I am inspired by a cider mill down the road that sells heirloom apples, some of which it grows and some it brings in. Weathered wooden crates hold one to two dozen varieties, bright green to deep red, all labeled with their place and date of origin.

Imagine biting into an apple Thomas Jefferson raised, about which he wrote from Paris: “they have no apples here to compare with our Newtown Pippin.”

At Thompson Cider Mill I can find apples of the perfect flavor and shape and texture to bake into the dessert I call Apple Bombs, flaky pastry fixed in a package around a whole cored apple stuffed with butter and brown sugar, so that each dinner has their own individual, spherical apple pie.

There is an intense, hard, black apple that looks beautiful in a bowl on the table.
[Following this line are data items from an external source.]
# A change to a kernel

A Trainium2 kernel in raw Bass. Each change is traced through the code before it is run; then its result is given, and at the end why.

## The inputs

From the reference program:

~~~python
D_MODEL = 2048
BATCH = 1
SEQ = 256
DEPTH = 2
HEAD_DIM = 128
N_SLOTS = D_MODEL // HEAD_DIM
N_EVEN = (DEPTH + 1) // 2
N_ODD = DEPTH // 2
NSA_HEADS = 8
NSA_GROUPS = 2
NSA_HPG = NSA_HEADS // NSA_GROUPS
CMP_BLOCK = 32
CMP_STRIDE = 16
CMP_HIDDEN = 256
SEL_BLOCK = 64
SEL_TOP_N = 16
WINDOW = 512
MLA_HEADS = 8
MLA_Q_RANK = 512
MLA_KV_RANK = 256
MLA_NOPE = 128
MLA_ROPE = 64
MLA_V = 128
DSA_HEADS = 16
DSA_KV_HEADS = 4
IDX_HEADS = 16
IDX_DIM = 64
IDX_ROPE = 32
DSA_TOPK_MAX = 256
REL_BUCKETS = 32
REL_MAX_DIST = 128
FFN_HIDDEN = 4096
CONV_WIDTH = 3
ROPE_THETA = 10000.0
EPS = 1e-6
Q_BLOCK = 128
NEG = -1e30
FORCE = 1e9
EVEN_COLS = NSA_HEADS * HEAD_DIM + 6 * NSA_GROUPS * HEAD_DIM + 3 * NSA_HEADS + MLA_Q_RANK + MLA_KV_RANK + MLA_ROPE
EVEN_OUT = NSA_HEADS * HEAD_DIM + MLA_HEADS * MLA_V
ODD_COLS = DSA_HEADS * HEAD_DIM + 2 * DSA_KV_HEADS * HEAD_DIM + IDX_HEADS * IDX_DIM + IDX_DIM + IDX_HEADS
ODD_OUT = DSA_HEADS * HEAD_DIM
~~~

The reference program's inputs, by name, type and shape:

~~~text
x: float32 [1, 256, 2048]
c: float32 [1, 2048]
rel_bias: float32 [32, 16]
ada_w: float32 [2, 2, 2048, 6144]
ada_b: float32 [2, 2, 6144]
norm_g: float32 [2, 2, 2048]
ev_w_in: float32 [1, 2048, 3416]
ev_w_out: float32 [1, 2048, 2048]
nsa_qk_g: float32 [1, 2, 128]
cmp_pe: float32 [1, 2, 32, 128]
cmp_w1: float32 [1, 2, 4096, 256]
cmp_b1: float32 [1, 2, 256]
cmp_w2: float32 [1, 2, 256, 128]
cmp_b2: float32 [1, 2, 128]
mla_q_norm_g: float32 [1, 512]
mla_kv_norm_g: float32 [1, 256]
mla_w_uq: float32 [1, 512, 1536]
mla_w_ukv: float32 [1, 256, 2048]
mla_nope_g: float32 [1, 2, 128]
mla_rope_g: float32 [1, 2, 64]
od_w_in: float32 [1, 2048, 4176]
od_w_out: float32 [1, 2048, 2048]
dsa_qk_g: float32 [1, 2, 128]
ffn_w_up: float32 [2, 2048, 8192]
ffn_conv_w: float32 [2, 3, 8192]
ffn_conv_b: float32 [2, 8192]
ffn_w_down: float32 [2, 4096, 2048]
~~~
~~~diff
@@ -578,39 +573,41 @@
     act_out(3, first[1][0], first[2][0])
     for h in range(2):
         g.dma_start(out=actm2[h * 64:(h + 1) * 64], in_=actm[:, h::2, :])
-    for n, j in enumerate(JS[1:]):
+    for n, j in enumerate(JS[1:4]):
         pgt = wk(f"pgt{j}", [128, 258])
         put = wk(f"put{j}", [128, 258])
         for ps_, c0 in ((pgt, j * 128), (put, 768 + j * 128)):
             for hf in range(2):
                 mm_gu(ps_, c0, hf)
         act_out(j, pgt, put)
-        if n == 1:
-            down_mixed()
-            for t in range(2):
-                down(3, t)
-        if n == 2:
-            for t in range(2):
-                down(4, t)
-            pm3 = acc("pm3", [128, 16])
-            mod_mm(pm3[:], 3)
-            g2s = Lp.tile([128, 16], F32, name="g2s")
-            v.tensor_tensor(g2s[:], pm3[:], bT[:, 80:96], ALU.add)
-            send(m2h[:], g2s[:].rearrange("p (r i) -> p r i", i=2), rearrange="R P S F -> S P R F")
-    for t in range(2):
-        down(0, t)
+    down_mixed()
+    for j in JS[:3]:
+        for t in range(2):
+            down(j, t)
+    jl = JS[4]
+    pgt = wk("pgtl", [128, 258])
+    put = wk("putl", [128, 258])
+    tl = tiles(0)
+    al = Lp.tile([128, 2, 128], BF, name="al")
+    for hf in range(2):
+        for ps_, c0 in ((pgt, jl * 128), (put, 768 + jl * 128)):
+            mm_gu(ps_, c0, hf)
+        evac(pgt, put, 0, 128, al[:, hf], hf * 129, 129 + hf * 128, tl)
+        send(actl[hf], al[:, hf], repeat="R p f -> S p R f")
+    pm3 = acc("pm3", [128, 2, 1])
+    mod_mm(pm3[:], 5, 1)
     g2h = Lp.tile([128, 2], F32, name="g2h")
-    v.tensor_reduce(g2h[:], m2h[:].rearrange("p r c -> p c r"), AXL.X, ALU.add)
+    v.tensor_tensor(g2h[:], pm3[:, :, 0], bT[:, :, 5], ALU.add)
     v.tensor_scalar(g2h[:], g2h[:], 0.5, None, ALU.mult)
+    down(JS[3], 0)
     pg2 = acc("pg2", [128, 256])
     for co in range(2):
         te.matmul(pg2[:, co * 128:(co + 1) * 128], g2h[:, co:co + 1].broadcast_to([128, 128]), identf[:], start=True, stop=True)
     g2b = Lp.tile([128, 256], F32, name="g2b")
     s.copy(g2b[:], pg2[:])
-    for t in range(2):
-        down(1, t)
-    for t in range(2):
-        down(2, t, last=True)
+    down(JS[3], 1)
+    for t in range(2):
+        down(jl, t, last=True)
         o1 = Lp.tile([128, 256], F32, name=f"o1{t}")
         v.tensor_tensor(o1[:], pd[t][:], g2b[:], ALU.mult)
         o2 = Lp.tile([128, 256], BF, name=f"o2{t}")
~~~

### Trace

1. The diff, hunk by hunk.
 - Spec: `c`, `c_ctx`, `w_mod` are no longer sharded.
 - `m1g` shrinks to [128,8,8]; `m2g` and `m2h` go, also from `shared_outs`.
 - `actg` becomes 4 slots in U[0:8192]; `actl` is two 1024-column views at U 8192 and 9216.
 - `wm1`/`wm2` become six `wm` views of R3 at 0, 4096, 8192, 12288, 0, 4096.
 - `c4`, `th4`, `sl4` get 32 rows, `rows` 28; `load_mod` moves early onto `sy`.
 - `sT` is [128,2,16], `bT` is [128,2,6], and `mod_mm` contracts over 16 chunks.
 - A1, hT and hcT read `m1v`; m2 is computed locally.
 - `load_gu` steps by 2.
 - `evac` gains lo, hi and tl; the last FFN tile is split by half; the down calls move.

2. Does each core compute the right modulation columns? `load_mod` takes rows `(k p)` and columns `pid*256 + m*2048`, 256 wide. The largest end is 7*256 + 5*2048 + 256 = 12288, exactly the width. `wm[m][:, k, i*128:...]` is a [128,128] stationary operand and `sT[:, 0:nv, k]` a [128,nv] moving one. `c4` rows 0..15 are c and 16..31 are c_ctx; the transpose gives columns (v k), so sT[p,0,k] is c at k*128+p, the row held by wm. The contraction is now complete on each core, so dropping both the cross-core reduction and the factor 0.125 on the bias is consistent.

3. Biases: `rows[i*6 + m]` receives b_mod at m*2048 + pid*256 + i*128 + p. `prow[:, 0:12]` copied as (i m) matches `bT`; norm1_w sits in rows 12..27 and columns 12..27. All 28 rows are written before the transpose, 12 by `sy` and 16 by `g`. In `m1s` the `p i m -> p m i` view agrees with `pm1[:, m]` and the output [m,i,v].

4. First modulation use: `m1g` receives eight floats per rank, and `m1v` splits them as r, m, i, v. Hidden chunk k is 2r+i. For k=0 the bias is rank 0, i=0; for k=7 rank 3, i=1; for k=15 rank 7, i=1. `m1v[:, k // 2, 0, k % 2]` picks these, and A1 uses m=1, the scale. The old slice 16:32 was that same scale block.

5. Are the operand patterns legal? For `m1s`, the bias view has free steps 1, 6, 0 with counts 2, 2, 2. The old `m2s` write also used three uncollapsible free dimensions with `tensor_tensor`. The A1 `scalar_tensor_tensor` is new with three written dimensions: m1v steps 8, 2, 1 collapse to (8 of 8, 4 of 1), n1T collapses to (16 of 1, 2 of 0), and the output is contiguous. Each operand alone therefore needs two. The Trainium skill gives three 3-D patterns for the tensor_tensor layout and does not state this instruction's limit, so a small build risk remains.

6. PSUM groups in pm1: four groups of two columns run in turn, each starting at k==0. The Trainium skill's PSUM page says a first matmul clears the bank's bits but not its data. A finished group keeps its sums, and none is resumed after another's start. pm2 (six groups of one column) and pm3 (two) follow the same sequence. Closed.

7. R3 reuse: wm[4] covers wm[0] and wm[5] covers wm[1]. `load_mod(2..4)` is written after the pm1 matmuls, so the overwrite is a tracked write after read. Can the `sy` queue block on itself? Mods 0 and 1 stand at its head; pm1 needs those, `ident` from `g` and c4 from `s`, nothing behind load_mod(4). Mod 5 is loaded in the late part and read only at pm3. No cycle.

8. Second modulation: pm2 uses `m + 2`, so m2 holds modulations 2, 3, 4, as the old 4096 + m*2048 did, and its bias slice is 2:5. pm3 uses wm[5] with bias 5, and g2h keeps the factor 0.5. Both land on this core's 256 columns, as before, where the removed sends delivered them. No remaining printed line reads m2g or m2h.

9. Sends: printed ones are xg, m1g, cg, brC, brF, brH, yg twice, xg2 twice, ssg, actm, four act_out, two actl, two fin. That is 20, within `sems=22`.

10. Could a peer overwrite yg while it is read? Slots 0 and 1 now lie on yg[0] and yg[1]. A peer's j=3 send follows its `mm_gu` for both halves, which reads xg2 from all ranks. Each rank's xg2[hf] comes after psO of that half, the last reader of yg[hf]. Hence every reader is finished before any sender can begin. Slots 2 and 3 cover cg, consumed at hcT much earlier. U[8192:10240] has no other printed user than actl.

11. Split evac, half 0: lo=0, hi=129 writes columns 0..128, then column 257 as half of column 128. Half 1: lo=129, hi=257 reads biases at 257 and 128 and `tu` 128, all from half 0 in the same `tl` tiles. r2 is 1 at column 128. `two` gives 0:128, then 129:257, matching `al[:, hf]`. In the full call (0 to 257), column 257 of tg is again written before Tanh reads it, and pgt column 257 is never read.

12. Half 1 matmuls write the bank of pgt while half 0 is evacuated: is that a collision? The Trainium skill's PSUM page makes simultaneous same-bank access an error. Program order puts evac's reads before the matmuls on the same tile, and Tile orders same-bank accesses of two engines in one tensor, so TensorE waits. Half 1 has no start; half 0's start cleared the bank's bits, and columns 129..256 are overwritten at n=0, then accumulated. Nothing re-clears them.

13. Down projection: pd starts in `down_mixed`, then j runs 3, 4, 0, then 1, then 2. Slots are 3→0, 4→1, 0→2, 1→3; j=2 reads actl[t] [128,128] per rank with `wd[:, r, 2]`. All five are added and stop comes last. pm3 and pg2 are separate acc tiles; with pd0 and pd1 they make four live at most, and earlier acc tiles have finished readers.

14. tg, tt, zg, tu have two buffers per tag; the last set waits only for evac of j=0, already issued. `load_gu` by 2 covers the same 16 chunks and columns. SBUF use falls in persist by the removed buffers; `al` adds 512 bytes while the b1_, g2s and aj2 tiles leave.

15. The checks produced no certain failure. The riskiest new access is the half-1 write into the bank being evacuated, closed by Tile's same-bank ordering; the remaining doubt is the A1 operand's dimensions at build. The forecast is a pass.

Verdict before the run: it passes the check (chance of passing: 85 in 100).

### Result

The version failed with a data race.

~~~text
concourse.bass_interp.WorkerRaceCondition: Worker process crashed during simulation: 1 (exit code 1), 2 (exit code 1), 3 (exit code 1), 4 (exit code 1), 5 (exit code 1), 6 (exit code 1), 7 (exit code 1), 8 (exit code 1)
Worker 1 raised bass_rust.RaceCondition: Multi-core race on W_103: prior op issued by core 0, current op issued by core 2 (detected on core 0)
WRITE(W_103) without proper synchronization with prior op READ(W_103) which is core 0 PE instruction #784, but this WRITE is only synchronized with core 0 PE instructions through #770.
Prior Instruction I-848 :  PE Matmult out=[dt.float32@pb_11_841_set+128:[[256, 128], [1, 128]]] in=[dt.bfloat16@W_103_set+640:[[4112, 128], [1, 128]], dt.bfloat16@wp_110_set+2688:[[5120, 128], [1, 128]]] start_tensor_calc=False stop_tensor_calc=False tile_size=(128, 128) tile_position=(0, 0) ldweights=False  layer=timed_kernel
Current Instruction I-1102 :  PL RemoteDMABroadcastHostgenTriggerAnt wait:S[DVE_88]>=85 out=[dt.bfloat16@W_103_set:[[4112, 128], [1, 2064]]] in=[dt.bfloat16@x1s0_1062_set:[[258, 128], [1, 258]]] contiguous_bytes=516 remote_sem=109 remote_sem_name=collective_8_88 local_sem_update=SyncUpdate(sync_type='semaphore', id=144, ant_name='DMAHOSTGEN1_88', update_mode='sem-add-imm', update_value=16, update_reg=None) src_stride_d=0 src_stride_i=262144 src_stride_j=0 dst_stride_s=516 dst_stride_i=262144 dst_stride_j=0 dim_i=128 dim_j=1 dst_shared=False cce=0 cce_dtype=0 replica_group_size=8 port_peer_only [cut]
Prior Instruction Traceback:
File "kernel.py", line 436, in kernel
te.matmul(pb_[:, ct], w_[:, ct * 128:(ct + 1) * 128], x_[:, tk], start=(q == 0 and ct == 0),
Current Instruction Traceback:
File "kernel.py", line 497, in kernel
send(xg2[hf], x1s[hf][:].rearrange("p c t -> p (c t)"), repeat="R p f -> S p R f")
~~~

It’s so vintage, you feel you’d have to go through a worm hole back in time (not through the apple) to find it, but here it is for you in a neat shed in 2012, ready to be collected into your shopping basket.

The Apples of New York, published before the turn of the 20th century by Spencer Ambrose Beach and now digitized, spells out nearly 400 varieties of the fruit, with lavish illustrations. It is the Audobon of apples.

Thompson Cider Mill has all new machinery to press its complex, perfumey cider. You could be drinking a combination of a dozen or more varieties, including Macoun, McIntosh, Rhode Island Greening, Northwest Greening, Jonagold, Winter Banana, Golden Russet, Idared, Winesap, Jonathan, Mutsu, Monroe, Baldwin, Fuji, Cortland, Spygold, Red Spy, Northern Spy, Pippin, Seek-No-Further, or local Golden or Red Delicious. When you take a sip, you’re drinking history.

Maybe I like the place so much because I can find my namesake fruit there.